El Conde que Desafía a la Corona: El Giro Inesperado del Príncipe Nikolai de Dinamarca
El 1 de enero de 2023 marcó un antes y un después en la Casa Real danesa. Nikolai William Alexander Frederik, conocido hasta entonces como el príncipe Nikolai de Dinamarca, dejó atrás su título de Alteza Real para adoptar el de Conde de Monpezat. Este giro inesperado, que ha resonado con fuerza en los círculos de la realeza europea, no fue una decisión unilateral del joven, sino una determinación tomada por su abuela, la todavía reina Margarita II.
Un Nuevo Título, una Nueva Vida
La medida afectó a cuatro de los ocho nietos de la soberana, aquellos que no son hijos del heredero al trono, Federico. La casa real danesa emitió un comunicado en su momento explicando que la intención de la reina era permitir que estos jóvenes príncipes pudieran “moldear sus propias vidas, sin verse limitados por las especiales consideraciones y obligaciones que implica una afiliación formal a la casa real como institución”. Un movimiento audaz que buscaba otorgarles mayor libertad en su desarrollo personal y profesional.
Nikolai, el primogénito de los príncipes Joaquín y Alexandra, siempre ha mostrado una faceta alejada de los deberes más estrictos de la corona. Con 26 años, ya había iniciado una prometedora carrera como modelo en 2018, desfilando para prestigiosas marcas como Burberry y Dior, y protagonizando portadas de revistas internacionales como Vogue. Su incursión en el mundo de la moda siempre contó con el apoyo de su familia, quienes se mostraron orgullosos de sus logros.
La Reflexión de un Conde
Este cambio de estatus, que podría haber generado controversia, parece haber sido bien recibido por el propio Nikolai, quien ha reflexionado sobre ello en diversas ocasiones. En una entrevista concedida en 2023, el joven conde admitió que, si bien la decisión se tomó en su nombre, “nunca es agradable” cuando no se participa directamente en ella. Sin embargo, su enfoque se ha centrado en la libertad que este nuevo rol le confiere.

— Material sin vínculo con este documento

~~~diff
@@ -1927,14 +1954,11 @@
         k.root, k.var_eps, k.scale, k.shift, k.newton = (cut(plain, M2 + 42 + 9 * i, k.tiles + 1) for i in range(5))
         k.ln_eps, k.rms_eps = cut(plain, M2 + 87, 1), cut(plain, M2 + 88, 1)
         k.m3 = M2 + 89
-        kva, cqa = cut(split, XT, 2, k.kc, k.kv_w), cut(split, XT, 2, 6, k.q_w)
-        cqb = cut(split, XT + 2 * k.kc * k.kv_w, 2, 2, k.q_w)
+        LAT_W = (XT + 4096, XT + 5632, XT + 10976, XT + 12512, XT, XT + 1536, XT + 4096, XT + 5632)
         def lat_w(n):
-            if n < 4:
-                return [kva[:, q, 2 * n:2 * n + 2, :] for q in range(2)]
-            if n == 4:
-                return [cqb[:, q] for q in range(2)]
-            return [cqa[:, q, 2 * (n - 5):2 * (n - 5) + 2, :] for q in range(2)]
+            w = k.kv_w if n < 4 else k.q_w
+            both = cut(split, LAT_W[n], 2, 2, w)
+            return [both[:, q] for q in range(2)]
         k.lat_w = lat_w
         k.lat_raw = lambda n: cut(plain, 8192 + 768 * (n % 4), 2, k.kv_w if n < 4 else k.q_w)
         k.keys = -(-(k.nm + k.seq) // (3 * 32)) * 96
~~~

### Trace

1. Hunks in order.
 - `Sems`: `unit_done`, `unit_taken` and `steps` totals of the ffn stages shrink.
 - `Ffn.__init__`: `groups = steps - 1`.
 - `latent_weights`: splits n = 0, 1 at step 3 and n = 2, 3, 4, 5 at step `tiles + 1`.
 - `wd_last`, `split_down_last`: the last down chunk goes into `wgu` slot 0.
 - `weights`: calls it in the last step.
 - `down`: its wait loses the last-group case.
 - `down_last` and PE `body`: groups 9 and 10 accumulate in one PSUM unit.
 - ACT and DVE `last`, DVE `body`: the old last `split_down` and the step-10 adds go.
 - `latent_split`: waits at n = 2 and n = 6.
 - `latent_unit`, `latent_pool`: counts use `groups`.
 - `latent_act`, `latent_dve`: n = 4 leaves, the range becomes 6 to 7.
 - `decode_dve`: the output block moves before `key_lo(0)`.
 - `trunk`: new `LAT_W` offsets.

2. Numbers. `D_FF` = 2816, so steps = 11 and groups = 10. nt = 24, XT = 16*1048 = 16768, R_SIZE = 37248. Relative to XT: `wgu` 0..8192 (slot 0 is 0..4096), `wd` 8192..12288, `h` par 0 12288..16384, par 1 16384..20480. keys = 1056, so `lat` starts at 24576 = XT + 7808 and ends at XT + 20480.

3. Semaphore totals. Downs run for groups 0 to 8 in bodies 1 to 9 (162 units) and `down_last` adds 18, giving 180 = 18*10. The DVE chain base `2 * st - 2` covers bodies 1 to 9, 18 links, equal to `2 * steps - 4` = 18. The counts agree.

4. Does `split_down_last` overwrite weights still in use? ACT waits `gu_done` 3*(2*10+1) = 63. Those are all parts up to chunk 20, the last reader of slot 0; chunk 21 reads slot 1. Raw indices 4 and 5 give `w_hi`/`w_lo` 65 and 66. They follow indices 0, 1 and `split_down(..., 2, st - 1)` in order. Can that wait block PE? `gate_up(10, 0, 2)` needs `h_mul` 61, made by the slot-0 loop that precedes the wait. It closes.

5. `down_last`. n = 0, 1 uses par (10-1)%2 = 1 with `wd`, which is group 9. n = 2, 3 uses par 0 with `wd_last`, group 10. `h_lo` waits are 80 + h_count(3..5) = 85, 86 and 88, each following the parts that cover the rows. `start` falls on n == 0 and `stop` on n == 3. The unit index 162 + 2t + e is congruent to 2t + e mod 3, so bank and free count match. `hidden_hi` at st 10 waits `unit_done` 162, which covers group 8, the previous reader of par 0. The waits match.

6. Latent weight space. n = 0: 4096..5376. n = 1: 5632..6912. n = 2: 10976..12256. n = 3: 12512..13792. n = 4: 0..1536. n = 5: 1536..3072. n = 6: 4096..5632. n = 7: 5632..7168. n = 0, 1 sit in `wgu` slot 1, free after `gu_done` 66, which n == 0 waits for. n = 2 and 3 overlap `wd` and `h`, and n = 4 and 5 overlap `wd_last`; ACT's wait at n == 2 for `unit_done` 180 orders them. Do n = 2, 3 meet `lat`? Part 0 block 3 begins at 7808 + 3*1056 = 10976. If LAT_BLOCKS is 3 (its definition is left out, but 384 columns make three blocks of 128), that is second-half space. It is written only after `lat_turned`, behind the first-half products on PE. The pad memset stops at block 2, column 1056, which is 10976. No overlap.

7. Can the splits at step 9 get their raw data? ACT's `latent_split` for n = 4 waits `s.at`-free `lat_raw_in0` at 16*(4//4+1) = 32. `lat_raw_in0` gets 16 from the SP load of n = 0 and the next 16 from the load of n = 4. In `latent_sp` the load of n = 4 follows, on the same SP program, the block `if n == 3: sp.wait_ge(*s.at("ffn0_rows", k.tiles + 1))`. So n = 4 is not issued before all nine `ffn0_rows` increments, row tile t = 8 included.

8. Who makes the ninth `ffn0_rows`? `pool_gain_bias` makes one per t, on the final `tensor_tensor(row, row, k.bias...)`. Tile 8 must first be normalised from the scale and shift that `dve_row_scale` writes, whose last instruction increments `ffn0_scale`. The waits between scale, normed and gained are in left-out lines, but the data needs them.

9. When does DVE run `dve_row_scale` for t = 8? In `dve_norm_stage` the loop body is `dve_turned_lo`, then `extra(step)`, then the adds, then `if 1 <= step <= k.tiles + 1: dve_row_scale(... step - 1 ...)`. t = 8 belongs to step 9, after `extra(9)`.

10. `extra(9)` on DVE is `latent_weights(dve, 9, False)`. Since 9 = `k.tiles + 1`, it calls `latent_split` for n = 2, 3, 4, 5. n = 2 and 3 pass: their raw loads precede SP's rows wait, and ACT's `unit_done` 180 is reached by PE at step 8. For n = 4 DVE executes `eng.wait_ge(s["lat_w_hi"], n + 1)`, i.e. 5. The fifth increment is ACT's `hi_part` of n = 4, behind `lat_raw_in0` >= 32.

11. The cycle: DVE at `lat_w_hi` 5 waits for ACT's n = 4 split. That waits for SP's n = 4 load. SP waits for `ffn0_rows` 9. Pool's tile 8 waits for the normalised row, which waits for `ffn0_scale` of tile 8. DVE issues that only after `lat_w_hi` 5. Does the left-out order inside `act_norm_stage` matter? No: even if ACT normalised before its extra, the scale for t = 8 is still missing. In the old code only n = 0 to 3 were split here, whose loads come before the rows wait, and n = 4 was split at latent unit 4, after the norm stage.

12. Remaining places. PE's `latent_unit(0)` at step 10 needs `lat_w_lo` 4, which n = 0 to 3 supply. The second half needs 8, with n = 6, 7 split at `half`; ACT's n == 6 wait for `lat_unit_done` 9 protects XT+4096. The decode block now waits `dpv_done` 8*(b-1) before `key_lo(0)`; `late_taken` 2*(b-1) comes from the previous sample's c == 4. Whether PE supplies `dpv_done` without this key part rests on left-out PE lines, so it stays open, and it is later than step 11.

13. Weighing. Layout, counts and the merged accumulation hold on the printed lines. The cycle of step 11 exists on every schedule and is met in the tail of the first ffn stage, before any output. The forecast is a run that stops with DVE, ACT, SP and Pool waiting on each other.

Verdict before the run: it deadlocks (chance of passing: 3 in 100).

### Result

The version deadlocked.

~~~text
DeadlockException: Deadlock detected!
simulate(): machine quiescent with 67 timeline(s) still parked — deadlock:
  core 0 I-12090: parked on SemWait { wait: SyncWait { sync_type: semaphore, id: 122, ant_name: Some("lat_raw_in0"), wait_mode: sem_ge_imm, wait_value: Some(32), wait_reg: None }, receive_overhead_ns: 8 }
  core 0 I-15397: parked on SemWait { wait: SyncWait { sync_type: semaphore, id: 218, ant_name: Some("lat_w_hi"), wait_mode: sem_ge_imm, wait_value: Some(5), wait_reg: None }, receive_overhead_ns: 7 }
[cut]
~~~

Apodado cariñosamente como 'Nicolás el Bello', el Conde de Monpezat ha dado un paso más en su exposición pública con el reciente estreno de una docuserie de cuatro episodios titulada 'Nikolai'. En esta producción, el joven comparte sus experiencias como influencer, detalla su vida en la pasarela y, de forma más íntima, aborda su nueva realidad como conde, explorando sus viajes y reflexiones personales. La serie ofrece una mirada en profundidad a la vida de un miembro de la realeza que ha elegido un camino diferente, demostrando que los títulos no definen por completo el destino de una persona.
El Impacto en la Monarquía
La decisión de la reina Margarita no solo ha redefinido el futuro de sus nietos, sino que también ha abierto un debate sobre el papel de las monarquías en el siglo XXI. Al despojar de sus títulos de príncipes a algunos de sus descendientes, la soberana danesa ha enviado un mensaje claro: la tradición debe adaptarse a las nuevas realidades y aspiraciones de las generaciones venideras. Un enfoque pragmático que busca asegurar la relevancia de la institución real en un mundo en constante cambio, permitiendo a los miembros más jóvenes forjar sus propios caminos.
Nicolás de Dinamarca habla por primera vez sobre la pérdida del título de príncipe: “Se tomó una decisión en mi nombre y nunca es agradable”. El 1 de enero de 2023, Nikolai William Alexander Frederik dejó de ser Nicolás, príncipe de Dinamarca, para pasar a ser Nicolás, conde de Monpezat. El cambio se produjo por decisión de su abuela, la todavía reina Margarita de Dinamarca, que optó por despojar de sus títulos de príncipes a cuatro de sus ocho nietos —los cuatro que no son hijos del heredero y actual rey, Federico. Su intención era que pudiesen “moldear sus propias vidas, sin verse limitados por las especiales consideraciones y obligaciones que implica una afiliación formal a la casa real como institución”. El primogénito de Joaquín y Alexandra de Dinamarca, de 26 años, inició su carrera como modelo en 2018, desfilando para Burberry en la semana de la moda de París. También ha hecho campañas para marcas como Dior, y ha sido portada de ediciones internacionales de revistas como Vogue. “Consulté con mi familia antes de tomar la decisión final de empezar a trabajar como modelo”, afirmó.